-- Input for this task follows --

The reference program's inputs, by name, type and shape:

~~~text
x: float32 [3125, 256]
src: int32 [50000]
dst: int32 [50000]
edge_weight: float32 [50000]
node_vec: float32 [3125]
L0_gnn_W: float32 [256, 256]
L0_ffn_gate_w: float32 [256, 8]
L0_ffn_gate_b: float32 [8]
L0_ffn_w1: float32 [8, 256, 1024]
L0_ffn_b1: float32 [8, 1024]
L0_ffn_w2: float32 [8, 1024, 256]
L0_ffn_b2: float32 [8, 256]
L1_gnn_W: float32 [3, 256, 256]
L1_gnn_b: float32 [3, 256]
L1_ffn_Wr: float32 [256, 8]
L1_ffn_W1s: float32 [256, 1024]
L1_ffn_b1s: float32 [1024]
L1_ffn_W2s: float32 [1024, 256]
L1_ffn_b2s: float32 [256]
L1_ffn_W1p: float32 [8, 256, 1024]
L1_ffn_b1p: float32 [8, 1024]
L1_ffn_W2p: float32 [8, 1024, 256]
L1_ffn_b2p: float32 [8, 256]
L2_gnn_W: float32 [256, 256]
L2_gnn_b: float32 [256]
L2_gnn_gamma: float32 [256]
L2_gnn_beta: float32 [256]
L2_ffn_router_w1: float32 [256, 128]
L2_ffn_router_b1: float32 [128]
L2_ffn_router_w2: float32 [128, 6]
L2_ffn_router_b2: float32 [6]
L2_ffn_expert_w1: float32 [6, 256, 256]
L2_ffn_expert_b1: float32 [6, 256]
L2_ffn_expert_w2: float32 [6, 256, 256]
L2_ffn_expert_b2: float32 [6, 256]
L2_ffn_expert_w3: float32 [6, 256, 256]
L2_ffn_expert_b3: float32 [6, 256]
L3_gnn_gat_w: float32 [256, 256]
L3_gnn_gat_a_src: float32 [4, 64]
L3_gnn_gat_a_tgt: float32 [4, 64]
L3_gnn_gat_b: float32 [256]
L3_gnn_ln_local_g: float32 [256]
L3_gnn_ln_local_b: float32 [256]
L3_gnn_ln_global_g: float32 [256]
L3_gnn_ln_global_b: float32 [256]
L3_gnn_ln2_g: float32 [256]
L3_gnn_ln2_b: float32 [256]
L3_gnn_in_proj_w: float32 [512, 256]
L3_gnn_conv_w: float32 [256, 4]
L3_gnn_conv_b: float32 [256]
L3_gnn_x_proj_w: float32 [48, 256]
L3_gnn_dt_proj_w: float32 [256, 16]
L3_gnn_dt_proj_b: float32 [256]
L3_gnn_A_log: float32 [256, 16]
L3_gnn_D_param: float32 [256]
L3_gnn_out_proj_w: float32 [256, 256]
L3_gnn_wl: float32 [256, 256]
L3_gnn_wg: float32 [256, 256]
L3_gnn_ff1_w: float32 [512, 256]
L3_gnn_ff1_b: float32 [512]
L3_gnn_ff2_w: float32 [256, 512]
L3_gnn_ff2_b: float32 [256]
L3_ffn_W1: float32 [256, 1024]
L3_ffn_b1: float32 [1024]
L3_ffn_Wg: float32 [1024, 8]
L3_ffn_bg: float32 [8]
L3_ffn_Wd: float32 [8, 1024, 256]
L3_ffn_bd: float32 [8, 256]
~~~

-- Input for this task concluded --

Problem to work on >>
In the listing above, find the line containing "L2_ffn_expert_w2: float32 [6, 256, 256]" and the line containing "L3_gnn_gat_a_tgt: float32 [4, 64]". Output them and every line between, exactly, and nothing else.

Expected answer >>
L2_ffn_expert_w2: float32 [6, 256, 256]
L2_ffn_expert_b2: float32 [6, 256]
L2_ffn_expert_w3: float32 [6, 256, 256]
L2_ffn_expert_b3: float32 [6, 256]
L3_gnn_gat_w: float32 [256, 256]
L3_gnn_gat_a_src: float32 [4, 64]
L3_gnn_gat_a_tgt: float32 [4, 64]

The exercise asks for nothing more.